Structurally, CALF-20 features a robust framework composed of zinc ions coordinated with 1,2,4-triazolate (Tz) and oxalate (Ox) ligands, forming Zn₂(Tz)₂(Ox). CALF-20 was originally synthesized via a solvothermal method in methanol, using zinc oxalate and Tz as the metal and ligand precursors. While this represented a significant advancement in CALF-20 development, the process was energy- and time-intensive, requiring heating at 180 °C for 48 hours and a large volume of solvent. The high solvent-to-solid ratio (η = 5.69 μL mg⁻¹) was needed to overcome the poor solubility of zinc oxalate, yet the yield was only 70%.⁶ To improve efficiency, alternative synthetic strategies have been explored. One approach uses microwave-assisted solvothermal synthesis, which reduces the reaction time to 4 hours and increases the yield to 97%, although it still requires elevated temperatures of 180 °C and high pressures.¹¹ Another approach involves substituting zinc oxalate with zinc acetate, which enables CALF-20 to precipitate in water/methanol mixtures within 30 minutes at room temperature, achieving a 93.3% yield.¹² While these approaches successfully reduce the synthesis temperature and reaction time, they still require substantial solvent use (η = 2–12 μL mg⁻¹, see Table S1), resulting in significant solvent waste. Recovering and recycling these solvents at scale remains challenging. Furthermore, products synthesized with high η values are often obtained as pastes or slurries, necessitating all five processing steps i.e., dissolution, precipitation/crystallization, washing, separation, and drying to accomplish the synthesis, as illustrated in Fig. 1. These increase complexity, processing time and energy usage, ultimately reducing overall production efficiency.

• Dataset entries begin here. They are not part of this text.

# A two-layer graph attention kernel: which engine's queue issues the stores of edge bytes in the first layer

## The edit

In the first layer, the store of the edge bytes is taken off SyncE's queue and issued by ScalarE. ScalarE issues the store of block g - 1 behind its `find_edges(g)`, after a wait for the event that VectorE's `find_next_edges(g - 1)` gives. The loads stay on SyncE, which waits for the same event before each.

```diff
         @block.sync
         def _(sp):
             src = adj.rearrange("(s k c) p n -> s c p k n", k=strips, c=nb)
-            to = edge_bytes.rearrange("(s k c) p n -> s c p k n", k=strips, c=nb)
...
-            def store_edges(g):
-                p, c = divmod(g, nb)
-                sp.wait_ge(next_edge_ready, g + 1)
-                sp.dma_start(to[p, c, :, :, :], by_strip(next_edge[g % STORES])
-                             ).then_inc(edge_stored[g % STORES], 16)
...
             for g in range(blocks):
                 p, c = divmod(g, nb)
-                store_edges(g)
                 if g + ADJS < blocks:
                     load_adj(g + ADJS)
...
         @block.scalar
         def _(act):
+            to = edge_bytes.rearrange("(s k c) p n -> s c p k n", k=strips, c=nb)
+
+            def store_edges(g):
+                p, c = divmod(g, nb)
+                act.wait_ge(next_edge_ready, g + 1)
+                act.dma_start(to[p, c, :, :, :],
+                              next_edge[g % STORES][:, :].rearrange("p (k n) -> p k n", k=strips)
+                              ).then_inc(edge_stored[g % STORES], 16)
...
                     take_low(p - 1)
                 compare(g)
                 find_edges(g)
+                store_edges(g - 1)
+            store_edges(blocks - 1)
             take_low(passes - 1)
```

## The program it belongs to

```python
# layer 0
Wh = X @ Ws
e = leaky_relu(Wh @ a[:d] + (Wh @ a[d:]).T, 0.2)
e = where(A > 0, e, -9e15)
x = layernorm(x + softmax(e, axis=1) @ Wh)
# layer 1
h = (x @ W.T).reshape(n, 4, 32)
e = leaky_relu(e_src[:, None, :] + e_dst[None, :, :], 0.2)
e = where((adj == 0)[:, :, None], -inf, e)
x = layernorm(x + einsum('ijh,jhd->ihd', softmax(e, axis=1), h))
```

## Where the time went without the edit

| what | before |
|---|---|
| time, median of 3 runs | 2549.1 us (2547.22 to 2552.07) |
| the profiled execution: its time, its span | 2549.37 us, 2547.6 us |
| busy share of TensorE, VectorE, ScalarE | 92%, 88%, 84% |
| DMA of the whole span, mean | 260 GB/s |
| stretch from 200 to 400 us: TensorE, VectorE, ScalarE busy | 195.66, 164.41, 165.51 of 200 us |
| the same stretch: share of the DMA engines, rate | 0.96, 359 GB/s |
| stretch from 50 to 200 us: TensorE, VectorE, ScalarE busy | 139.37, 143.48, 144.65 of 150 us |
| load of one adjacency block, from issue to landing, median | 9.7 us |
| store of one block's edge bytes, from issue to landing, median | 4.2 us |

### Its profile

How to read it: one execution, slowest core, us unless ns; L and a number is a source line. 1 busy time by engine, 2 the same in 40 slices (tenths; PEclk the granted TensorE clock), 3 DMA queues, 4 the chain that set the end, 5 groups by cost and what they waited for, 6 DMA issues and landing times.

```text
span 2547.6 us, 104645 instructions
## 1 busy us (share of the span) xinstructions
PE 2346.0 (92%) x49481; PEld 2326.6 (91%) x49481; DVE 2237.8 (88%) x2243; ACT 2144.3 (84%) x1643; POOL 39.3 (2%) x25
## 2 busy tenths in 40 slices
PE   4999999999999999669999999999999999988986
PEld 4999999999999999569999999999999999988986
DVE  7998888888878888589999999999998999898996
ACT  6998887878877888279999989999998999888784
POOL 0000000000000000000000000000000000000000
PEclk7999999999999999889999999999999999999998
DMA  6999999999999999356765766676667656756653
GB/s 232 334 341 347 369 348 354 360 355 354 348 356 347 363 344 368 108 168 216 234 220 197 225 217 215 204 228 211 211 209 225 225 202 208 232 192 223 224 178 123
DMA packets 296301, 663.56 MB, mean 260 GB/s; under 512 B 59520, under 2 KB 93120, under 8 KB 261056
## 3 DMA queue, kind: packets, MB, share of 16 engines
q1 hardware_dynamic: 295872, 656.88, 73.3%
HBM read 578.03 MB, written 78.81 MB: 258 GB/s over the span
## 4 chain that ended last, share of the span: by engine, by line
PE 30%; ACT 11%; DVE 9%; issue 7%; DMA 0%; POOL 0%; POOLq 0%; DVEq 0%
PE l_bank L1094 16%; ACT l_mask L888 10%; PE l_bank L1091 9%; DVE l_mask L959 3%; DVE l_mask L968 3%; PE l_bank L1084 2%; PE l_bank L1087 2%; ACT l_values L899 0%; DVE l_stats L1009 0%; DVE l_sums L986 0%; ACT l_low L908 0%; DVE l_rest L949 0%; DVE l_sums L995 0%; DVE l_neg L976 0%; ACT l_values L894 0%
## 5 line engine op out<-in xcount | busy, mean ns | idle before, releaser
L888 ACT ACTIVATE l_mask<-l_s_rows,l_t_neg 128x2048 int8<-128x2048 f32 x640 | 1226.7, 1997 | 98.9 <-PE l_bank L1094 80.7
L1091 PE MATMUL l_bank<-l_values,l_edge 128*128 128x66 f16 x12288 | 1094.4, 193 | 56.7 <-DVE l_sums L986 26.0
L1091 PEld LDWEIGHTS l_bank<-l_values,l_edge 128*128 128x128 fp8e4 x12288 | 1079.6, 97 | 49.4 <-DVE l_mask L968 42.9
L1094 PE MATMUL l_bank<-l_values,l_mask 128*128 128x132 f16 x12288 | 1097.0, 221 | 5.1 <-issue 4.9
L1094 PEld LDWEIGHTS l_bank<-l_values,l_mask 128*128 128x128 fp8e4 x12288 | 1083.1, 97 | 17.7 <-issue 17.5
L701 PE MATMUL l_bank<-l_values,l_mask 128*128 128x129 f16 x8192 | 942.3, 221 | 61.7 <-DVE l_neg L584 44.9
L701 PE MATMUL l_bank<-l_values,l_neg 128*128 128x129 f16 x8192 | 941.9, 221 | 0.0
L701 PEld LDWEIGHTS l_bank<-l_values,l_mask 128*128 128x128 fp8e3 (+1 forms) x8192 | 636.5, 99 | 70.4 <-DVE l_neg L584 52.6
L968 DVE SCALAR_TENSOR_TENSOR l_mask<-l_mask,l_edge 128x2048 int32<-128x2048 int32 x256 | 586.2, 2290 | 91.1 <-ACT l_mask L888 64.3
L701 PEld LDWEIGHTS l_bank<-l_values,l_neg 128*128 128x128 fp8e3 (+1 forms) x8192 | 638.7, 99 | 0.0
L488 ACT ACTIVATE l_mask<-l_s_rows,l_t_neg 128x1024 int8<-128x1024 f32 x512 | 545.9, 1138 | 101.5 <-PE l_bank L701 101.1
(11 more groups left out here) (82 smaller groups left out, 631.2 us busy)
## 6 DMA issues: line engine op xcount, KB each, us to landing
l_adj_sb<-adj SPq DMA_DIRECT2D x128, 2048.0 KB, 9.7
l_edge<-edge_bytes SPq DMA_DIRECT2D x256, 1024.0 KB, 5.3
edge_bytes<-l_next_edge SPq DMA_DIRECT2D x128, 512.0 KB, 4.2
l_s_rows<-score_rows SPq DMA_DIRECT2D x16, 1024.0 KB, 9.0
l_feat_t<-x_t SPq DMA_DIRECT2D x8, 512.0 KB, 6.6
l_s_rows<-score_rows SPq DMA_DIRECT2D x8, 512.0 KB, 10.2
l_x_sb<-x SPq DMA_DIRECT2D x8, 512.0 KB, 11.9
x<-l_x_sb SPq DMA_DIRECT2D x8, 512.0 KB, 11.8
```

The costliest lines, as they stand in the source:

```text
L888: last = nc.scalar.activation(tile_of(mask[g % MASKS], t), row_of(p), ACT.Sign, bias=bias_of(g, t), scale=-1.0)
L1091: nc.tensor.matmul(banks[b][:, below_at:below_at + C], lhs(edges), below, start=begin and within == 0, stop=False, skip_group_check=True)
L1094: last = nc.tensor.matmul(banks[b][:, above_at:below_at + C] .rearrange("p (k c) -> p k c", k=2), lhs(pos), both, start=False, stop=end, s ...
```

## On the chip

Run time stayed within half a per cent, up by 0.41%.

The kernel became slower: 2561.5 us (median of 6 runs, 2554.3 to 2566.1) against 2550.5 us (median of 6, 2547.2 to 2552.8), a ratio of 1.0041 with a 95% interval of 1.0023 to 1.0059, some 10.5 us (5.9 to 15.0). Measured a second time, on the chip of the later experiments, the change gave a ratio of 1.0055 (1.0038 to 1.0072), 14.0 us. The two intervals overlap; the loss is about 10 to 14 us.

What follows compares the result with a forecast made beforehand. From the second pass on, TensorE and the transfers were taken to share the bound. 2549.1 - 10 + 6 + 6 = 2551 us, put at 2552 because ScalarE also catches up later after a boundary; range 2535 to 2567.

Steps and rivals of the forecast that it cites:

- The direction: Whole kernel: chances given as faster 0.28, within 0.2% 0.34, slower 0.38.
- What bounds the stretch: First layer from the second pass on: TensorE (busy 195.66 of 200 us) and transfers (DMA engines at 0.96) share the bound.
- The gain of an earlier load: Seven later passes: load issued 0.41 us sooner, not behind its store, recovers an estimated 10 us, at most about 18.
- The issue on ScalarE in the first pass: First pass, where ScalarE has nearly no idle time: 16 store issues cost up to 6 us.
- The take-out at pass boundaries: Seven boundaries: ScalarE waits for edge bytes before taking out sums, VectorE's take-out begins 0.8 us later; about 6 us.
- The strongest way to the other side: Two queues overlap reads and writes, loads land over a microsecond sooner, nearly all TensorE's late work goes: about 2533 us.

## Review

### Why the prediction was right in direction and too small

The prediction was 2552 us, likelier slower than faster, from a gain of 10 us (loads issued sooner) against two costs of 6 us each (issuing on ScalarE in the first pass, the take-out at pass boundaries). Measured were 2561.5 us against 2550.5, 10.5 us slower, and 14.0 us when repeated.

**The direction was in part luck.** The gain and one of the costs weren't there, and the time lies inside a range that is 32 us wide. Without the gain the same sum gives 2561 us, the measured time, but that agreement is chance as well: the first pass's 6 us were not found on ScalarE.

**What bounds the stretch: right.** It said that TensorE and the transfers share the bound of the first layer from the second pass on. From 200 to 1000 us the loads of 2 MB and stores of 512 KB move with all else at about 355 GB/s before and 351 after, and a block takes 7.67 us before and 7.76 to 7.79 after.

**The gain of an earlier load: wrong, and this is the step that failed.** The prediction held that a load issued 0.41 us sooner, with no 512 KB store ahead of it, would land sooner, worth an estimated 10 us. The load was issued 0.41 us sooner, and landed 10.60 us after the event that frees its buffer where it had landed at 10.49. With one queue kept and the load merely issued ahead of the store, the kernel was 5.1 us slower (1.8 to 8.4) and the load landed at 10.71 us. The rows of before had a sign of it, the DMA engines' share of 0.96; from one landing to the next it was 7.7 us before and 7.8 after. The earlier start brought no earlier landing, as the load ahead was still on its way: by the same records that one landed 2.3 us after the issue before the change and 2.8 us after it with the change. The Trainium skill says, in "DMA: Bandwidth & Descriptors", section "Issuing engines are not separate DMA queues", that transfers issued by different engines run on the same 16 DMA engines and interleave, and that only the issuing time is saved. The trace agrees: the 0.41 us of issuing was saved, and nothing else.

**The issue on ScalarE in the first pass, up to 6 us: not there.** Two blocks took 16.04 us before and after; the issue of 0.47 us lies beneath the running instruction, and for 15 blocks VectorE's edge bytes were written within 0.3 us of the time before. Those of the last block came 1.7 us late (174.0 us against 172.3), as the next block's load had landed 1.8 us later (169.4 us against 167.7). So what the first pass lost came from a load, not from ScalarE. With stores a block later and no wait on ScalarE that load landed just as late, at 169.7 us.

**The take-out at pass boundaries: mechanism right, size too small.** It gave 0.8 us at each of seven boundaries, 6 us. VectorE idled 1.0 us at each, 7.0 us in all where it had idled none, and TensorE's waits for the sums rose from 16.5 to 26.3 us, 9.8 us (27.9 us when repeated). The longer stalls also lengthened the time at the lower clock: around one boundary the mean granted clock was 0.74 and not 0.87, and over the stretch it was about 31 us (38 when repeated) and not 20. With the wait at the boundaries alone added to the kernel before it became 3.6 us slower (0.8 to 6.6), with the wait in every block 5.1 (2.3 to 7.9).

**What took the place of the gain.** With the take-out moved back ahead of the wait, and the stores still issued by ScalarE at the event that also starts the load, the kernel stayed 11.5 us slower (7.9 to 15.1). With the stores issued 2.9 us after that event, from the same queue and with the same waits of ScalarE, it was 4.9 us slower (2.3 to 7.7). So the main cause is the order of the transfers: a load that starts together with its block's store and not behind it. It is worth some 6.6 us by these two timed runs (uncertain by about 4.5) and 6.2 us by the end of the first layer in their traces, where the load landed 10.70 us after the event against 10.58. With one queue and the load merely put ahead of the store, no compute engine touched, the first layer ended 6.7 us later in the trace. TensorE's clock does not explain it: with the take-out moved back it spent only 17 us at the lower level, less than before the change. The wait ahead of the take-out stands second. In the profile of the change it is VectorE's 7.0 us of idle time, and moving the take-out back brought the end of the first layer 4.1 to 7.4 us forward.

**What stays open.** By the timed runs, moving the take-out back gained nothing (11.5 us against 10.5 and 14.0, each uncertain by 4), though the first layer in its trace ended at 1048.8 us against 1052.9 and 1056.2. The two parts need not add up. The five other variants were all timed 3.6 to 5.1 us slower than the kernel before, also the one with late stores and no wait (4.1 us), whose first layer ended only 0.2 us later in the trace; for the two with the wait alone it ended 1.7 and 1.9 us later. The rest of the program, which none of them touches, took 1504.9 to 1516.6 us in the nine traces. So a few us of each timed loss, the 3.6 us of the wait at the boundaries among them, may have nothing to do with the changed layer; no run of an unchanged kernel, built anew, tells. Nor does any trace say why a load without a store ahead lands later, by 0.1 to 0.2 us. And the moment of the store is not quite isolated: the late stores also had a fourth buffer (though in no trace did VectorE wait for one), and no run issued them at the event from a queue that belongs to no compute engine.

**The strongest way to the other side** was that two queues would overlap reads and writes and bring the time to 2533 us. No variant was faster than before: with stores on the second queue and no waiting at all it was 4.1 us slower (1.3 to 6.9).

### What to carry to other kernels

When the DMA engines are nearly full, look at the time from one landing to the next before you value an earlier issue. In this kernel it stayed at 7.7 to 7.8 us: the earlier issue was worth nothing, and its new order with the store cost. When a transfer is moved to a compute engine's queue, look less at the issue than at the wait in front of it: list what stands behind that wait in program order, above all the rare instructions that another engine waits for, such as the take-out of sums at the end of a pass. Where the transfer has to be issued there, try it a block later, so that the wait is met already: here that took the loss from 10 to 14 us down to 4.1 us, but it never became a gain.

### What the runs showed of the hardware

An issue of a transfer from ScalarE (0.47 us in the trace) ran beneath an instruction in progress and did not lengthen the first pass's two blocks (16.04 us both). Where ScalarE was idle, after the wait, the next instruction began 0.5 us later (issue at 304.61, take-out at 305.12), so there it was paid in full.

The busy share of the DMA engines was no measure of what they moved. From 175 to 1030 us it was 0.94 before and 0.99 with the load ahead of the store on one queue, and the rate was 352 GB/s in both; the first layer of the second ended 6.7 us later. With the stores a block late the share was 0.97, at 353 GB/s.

Fig. 1 Schematic illustration of the synthesis complexity of CALF-20 as a function of solvent-to-solid ratio (η). NG refers to neat grinding and LAG refers to liquid-assisted grinding.¹⁶ The y-axis indicates the number of processing steps (no. of steps) required in the synthesis: (1) dissolution, (2) precipitation/crystallization, (3) washing, (4) separation and (5) drying. Color shading corresponds to the synthetic time, as shown in the scale bar. This visual highlights the relative complexity of each method. Additional details are provided in Table S1.

The mechanochemical synthesis method offers an effective, green, and rapid synthetic tool for driving chemical reactions by applying mechanical force to facilitate mixing activation.¹³ Owing to its simplicity and environmental friendliness, mechanochemistry has attracted significant attention across various disciplines, including organic synthesis^14,15 and fabrication of advanced functional nanomaterials.^17–19 This technique has been successfully applied to the synthesis of several MOFs, such as ZIFs,^20,21 MOF-74,^22,23 MIL-100,²⁴ UiO-66,²⁵ HKUST-1,²⁶ and MOF-5.²⁷ To date, only a limited number of studies have explored the mechanochemical synthesis of CALF-20, particularly using liquid-assisted grinding (LAG) with η below 2 μL mg⁻¹. For example, in 2025, Raganati et al. reported the synthesis of CALF-20 within 1 hour using a mechanical milling method from zinc oxalate, Tz and a small quantity of methanol to perform LAG with η of 0.90 μL mg⁻¹.²⁸ However, reacting zinc oxalate with Tz at a stoichiometric ratio of 1 : 1.7 (with excess triazole) leads to the formation of oxalic acid as a by-product, thereby requiring a washing step.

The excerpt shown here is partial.